Midsommar ★★★★

Aster has shown that he can push contemporary horror past the rigid boudaries set by what feels like the industry itself.  He hasn’t settled into that comfortable, repetitive, 90/100 minute contemporary horror clique, where so many directors have forgone artistic and creative value for a movie that is more digestable to the everyday horror viewer.  And unsurprisingly, digestible is the last word I would use to describe Midsommar; it sits in my stomach even now as I write this review.  But it doesn’t sit there like a glass of whole milk and some ricotta cheese, gurgling in my intestines, serving no purpose besides discomfort (though the discomfort is definitely there).  It sits there and serves as a constant reminder, forcing me to make sense of and explore the madness that took place during those 145 minutes.  

At the end of the day, what surprised me most about this movie was a bit surprising in and of itself.  It wasn’t what was physically displayed on the screen, while that was certainly jarring and thought provoking (yet to be expected of Ari “Cut-your-head-off-with-a-hack-saw” Aster).  But, it was the relatively unified, majority positive response regarding how people felt about this movie.  To me it seems like if there was ever a movie to elicit contention, it would be this one.  Hereditary felt easier to rally around; it was a more accessible, traditional horror movie with a tighter plot.  

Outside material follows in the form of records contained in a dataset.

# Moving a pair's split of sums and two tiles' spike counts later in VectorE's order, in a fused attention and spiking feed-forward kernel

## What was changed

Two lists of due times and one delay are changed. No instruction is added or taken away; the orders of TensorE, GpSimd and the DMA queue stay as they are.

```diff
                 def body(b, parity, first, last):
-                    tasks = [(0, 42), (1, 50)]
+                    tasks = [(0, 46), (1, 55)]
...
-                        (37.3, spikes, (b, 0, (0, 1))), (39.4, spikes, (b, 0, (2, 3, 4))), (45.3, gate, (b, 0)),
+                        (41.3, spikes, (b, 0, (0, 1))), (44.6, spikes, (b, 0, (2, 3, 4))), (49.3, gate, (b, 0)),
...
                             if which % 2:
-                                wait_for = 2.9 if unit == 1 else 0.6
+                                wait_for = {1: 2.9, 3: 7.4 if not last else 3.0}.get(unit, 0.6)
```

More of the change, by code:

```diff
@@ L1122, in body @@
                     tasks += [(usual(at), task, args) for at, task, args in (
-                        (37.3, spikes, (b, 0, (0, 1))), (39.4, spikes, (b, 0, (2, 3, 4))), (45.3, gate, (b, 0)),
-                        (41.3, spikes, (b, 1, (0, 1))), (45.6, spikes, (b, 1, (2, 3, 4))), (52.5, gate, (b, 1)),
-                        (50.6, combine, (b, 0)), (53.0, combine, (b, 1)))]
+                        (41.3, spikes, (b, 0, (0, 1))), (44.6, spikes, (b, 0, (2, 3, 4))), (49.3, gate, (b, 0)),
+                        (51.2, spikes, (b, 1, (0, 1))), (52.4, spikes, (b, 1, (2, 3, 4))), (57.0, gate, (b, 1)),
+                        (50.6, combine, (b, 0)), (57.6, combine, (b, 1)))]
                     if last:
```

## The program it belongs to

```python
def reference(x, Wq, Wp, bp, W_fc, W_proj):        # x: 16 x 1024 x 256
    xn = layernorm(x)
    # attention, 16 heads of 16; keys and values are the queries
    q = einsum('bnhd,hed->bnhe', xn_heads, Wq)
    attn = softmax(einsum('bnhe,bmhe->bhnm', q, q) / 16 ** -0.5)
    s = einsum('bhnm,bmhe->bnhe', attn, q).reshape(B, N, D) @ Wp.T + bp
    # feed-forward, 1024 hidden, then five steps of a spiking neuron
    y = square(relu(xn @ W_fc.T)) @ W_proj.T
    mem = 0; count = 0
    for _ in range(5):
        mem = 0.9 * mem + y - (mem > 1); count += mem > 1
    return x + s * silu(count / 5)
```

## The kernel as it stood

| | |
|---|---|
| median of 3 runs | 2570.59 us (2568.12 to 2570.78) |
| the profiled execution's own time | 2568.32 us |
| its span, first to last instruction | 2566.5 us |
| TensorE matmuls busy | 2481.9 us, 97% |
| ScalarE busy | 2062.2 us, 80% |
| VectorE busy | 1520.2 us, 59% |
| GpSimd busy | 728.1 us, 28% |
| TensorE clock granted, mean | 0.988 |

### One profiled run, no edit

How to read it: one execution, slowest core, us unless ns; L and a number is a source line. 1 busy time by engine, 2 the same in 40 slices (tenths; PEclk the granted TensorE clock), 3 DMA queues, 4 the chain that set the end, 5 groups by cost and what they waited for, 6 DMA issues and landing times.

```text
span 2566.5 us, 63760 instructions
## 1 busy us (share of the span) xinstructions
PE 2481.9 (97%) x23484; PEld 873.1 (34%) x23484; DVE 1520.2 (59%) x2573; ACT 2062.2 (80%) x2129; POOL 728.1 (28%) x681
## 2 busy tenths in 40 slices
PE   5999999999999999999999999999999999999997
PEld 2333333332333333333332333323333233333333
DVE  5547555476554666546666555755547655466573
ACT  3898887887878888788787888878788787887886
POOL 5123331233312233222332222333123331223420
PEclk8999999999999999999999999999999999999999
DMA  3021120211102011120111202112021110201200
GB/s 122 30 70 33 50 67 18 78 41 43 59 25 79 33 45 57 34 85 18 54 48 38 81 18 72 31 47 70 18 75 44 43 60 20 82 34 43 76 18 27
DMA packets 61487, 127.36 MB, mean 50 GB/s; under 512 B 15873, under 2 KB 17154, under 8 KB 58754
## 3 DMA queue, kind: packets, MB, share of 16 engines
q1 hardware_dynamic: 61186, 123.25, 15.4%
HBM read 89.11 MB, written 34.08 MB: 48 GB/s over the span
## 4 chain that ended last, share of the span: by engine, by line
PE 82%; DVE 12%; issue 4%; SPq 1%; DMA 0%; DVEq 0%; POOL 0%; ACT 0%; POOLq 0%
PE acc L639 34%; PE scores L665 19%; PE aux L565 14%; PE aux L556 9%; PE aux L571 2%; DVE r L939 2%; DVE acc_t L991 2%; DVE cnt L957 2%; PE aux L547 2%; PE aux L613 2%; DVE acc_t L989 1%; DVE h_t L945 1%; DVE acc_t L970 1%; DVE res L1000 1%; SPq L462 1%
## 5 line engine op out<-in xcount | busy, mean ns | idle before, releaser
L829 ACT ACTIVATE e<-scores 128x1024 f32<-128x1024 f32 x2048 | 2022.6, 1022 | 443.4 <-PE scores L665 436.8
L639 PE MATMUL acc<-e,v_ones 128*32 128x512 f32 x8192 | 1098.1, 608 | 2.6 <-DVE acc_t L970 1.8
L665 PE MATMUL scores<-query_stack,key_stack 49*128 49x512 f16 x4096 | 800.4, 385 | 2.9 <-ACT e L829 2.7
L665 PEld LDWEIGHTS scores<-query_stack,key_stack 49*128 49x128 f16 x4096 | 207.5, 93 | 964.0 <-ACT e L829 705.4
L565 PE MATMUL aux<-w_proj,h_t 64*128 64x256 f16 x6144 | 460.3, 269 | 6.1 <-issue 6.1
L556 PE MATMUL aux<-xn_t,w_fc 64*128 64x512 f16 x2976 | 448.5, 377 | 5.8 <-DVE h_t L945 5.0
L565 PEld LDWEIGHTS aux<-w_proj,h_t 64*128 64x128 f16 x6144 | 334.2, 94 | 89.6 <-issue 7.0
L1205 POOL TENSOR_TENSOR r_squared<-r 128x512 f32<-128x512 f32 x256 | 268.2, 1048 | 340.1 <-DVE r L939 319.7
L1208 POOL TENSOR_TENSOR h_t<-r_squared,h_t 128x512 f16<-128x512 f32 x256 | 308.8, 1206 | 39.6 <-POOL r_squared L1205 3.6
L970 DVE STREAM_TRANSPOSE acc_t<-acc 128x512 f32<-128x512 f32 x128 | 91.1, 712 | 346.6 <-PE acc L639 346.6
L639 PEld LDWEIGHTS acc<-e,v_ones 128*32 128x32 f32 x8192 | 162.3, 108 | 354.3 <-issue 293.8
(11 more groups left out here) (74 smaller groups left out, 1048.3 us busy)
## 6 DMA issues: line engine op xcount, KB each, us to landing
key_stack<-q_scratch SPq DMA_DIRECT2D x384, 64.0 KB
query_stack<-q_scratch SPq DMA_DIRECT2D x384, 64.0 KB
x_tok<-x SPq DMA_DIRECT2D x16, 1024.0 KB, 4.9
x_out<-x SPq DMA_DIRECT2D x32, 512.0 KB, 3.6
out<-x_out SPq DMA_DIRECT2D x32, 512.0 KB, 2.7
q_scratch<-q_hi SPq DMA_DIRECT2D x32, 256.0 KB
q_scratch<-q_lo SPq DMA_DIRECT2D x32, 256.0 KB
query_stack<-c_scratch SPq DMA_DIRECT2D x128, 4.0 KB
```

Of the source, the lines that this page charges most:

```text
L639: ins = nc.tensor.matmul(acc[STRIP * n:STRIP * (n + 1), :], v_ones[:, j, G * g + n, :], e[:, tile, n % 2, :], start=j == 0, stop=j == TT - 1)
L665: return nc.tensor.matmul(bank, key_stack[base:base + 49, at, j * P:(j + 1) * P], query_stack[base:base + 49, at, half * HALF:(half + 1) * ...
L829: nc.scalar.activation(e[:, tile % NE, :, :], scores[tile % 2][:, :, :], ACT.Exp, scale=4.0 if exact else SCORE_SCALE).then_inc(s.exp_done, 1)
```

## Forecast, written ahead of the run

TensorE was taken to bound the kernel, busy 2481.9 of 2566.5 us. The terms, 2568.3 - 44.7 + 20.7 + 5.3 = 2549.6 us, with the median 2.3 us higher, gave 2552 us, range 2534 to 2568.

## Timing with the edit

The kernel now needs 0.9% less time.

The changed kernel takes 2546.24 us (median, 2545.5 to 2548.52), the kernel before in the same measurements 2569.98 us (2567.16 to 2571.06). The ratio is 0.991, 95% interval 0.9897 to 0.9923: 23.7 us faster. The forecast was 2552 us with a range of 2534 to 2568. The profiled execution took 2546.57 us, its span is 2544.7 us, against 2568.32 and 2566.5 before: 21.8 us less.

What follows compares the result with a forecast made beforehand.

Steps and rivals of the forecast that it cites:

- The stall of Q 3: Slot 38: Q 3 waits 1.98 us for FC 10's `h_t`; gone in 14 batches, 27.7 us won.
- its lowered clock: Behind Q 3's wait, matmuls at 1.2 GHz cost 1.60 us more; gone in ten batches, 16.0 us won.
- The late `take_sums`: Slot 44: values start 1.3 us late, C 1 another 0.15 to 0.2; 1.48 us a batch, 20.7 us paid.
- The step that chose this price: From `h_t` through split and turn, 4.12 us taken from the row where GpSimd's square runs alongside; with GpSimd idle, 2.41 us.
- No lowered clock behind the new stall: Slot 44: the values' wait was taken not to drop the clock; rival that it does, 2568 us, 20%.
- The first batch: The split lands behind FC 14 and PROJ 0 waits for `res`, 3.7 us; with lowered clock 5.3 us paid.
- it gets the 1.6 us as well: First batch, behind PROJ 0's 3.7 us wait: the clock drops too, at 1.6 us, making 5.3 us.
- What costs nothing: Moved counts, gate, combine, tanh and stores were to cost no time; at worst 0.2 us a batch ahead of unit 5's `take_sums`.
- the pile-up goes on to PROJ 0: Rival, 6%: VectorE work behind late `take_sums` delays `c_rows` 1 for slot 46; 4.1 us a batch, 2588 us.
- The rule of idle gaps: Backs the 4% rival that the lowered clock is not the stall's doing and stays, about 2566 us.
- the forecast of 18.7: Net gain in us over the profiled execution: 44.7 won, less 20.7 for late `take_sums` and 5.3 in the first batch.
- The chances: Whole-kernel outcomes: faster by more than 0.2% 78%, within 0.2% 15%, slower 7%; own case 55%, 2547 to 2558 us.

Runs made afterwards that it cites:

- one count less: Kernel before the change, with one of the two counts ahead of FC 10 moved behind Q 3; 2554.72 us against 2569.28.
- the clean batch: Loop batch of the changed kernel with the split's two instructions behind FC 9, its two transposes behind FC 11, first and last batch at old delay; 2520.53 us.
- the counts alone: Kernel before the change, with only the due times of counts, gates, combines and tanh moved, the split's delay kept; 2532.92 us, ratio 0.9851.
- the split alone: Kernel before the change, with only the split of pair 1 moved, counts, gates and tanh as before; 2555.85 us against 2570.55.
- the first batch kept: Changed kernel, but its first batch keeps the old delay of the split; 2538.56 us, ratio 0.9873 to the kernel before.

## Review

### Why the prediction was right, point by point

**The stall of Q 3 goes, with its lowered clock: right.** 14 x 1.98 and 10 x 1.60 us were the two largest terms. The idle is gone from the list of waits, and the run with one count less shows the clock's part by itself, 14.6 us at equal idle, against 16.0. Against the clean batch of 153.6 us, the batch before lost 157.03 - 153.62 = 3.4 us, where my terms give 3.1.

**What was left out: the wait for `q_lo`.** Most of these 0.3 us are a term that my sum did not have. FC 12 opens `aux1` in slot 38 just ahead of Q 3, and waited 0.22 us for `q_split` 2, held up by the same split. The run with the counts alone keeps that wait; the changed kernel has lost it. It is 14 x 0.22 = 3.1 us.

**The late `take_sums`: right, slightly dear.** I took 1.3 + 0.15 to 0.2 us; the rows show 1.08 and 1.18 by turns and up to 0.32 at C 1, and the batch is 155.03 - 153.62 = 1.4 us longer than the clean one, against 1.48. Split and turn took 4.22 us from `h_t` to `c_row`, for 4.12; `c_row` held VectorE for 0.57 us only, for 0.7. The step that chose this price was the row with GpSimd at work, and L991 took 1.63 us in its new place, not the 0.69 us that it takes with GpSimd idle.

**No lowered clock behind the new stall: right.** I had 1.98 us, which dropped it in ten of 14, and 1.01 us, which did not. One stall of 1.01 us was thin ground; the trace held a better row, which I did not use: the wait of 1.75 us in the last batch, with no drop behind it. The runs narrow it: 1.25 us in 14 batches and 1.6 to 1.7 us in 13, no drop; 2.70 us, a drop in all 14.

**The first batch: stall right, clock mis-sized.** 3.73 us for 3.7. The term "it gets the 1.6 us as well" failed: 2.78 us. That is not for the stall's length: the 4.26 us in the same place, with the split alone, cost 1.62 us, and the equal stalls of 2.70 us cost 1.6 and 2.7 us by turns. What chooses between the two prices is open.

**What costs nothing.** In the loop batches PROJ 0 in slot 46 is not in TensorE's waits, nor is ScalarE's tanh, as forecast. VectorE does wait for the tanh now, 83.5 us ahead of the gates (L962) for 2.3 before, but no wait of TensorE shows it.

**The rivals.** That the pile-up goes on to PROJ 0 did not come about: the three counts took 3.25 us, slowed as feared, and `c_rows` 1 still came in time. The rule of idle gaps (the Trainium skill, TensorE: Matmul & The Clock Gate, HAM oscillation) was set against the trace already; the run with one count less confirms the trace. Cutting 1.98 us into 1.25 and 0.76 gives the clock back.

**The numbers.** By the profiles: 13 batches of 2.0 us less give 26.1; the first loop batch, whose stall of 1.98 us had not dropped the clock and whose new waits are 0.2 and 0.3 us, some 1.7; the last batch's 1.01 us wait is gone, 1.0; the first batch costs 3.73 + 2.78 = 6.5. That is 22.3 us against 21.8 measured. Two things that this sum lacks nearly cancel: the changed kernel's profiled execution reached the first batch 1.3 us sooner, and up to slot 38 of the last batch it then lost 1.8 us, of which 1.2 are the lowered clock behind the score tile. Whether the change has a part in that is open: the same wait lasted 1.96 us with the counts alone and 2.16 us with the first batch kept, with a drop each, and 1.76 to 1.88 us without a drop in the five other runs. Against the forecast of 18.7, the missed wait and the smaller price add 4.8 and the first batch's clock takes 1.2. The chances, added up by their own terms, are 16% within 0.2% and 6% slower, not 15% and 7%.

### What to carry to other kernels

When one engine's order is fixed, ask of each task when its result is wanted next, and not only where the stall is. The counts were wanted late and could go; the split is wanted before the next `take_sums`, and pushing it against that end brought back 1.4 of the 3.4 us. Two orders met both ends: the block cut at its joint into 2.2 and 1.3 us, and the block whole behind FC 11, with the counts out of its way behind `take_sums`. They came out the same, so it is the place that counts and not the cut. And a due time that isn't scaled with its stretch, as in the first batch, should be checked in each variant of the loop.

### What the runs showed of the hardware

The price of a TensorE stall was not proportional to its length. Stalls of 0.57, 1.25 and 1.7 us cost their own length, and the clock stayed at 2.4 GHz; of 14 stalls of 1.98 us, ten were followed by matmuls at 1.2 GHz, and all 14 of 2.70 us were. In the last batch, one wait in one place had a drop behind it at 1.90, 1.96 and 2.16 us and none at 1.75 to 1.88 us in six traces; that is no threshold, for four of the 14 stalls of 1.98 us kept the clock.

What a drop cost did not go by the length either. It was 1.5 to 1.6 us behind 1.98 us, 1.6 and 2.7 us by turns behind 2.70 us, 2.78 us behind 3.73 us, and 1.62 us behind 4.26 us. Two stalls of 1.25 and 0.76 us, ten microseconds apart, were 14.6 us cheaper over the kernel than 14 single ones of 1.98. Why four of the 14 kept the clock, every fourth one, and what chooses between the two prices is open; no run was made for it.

At its base, the plot of this movie felt like an excuse to explore the depraved and grotesque.  And Aster set himself up to do so perfectly.  The Midsommar festival itself was shrouded in ambiguity and mystery.  It was complete with the dispersion of just enough information regarding what would actually be happening there to keep the characters and viewers around.  The festival was a blank slate for Aster to go all out and he didn’t shy away.  He walked a fine line between what was to be expected and what actually happened.  Yet because he didn’t really let the viewers quickly acclimate to the line he was walking, besides in so far as their knowledge that they were definitely walking the line, when something happened it hit hard, but not overpoweringly hard.  Aster took the usually long list of things that would have been just too much to put on the screen and actively made it shorter with concentrated, slow drip doses of insanity to the point where the viewer’s defenses had been compromised and they would greedily consume the next heinous ritual Midsommar had to offer.  

Aster’s ability to elicit such intense visceral responses to his films is something I admire.  With Midsommar he continued to show that he can do crazy, unconventional things, yet simultaneously operate just within the confines of what is grounded and rewarding to watch.